This archive report was first published on 11 October 2021.
Kenya's Savings and Credit Cooperative Organizations (Saccos) proved resilient in the face of Covid-19 hardships, with their loan book growing by 13.41 percent to Sh473.74 billion in 2020.
This marked the fastest jump in four years, surpassing the 15.3 percent rise in 2016, according to a report by the Sacco Societies Regulatory Authority (SASRA).
Despite the economic disruption caused by the pandemic, Saccos continued to lend to their members, with the loan book expanding at a faster pace than that of commercial banks.
Commercial banks' loan book grew by 8.36 percent to Sh3 trillion, while microfinance banks cut their loan book by 3.2 percent to Sh48.85 billion.
The growth in Saccos' loan book was driven by a recovery in the pace of deposits mobilization, which grew at 13.41 percent to reach Sh431.46 billion, marking the fastest pace of growth in this key lending resource since 2016.

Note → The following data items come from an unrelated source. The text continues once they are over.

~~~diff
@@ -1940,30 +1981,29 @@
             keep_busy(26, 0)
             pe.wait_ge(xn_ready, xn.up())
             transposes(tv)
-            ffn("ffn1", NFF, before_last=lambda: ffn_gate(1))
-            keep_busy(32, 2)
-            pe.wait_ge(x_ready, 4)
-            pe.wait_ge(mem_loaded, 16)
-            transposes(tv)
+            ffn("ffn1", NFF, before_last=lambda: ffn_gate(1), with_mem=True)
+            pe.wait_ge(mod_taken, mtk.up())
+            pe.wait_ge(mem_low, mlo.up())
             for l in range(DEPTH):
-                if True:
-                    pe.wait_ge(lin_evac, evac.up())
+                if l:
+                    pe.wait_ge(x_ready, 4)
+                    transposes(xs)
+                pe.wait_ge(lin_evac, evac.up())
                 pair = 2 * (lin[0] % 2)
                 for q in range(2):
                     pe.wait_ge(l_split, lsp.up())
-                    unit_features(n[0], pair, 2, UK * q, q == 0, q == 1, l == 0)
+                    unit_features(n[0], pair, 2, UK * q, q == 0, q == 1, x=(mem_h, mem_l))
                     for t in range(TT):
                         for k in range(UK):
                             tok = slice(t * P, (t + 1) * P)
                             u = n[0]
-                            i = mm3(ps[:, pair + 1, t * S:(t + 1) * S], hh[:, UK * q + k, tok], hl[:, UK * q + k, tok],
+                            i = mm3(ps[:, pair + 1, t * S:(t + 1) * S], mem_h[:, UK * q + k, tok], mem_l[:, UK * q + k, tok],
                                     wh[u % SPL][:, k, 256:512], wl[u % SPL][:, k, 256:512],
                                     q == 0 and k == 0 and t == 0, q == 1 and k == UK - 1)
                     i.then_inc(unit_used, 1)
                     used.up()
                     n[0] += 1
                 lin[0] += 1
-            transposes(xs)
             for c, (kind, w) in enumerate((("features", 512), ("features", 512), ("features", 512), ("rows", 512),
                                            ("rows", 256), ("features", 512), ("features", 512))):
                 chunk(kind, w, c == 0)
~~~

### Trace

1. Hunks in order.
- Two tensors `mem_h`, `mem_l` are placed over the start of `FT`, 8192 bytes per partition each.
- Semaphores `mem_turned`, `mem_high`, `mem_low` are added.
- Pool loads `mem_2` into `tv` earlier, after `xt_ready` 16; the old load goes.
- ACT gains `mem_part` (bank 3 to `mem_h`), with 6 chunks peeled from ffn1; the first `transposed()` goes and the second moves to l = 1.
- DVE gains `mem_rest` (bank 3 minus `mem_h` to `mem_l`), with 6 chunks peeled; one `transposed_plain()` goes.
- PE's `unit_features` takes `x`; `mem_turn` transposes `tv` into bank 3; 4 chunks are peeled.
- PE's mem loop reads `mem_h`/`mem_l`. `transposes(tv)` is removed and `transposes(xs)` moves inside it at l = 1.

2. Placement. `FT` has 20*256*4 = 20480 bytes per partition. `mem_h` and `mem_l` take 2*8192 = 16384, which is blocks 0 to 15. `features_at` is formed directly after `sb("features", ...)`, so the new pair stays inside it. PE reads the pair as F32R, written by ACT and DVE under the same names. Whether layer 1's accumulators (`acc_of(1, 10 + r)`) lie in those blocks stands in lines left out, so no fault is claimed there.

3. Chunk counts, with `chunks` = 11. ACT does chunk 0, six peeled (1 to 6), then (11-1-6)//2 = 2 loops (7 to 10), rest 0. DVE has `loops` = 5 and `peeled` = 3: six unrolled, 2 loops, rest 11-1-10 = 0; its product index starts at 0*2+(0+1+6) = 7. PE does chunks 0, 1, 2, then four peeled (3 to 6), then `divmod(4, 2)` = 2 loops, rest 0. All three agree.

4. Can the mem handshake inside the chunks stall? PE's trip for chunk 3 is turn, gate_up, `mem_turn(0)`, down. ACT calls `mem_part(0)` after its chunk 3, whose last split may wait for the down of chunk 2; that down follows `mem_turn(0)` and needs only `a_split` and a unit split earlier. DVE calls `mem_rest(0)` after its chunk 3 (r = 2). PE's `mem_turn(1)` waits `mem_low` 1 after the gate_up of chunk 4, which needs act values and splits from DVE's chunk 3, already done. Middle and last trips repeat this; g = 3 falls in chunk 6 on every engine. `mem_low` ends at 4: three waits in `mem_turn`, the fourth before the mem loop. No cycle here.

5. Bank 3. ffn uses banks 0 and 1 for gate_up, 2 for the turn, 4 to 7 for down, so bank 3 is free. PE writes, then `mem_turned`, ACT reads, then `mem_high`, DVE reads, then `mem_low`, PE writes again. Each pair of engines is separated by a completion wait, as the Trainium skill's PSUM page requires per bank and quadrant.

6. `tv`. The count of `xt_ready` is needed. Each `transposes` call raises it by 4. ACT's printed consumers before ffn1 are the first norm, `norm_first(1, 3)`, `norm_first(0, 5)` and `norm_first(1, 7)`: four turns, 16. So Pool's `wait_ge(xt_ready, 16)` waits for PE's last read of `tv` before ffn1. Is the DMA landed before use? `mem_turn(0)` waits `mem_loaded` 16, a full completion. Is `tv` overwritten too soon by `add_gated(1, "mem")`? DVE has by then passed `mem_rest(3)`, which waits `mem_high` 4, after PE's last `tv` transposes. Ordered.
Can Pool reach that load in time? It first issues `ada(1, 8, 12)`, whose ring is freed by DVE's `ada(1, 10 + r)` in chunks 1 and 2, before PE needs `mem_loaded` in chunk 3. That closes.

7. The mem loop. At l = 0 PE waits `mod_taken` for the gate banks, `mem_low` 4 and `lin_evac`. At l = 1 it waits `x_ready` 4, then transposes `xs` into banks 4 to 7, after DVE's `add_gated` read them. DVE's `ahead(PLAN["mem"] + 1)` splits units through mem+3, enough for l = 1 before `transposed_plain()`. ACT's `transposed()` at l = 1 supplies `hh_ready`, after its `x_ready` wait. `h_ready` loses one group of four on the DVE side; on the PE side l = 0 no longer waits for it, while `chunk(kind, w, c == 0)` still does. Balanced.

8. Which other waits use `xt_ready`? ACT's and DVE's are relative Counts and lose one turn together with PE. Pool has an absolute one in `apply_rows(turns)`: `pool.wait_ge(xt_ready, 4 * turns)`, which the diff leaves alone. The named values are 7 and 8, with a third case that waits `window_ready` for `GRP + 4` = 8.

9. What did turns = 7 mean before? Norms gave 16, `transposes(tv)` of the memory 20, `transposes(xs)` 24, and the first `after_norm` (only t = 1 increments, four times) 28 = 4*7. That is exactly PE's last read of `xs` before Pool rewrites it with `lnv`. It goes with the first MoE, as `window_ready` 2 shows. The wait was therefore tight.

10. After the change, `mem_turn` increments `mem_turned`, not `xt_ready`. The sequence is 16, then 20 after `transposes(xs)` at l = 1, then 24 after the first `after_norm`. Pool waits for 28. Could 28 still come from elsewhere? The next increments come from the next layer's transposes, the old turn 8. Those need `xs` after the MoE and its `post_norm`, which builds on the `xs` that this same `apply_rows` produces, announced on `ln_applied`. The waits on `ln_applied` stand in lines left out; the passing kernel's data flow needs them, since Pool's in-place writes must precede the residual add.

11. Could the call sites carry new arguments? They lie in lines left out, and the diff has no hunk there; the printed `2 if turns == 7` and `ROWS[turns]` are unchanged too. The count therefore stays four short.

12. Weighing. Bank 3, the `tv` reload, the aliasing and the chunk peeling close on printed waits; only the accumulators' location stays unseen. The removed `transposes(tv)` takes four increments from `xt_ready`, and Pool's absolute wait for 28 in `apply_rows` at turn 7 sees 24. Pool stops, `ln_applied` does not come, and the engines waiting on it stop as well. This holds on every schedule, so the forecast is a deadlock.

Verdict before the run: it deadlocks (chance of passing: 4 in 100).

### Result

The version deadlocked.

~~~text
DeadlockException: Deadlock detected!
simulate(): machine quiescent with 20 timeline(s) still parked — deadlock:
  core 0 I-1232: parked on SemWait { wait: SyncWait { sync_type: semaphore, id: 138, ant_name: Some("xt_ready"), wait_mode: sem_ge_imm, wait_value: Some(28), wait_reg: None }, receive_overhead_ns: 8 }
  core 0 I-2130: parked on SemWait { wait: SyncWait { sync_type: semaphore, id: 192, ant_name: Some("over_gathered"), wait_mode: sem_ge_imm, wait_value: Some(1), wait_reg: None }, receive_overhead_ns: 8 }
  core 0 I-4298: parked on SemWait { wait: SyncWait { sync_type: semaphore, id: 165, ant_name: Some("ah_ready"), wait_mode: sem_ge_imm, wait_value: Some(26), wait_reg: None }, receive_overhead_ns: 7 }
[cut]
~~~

However, the pandemic also led to a deterioration in the non-performing loans (NPLs) ratio, which rose from 6.15 percent in the previous year to 8.39 percent in 2020.
The actual gross NPLs jumped from Sh25.79 billion to Sh39.86 billion, highlighting the impact of disrupted income flows for households in the pandemic period.
Despite this, SASRA noted that a majority of Sacco members continued to promptly service their loan repayments, with only a few loans not being serviced in accordance with their contractual obligations.
The latest NPL ratio is above the maximum of five percent prescribed by SASRA, but better off than that of commercial or microfinance banking institutions.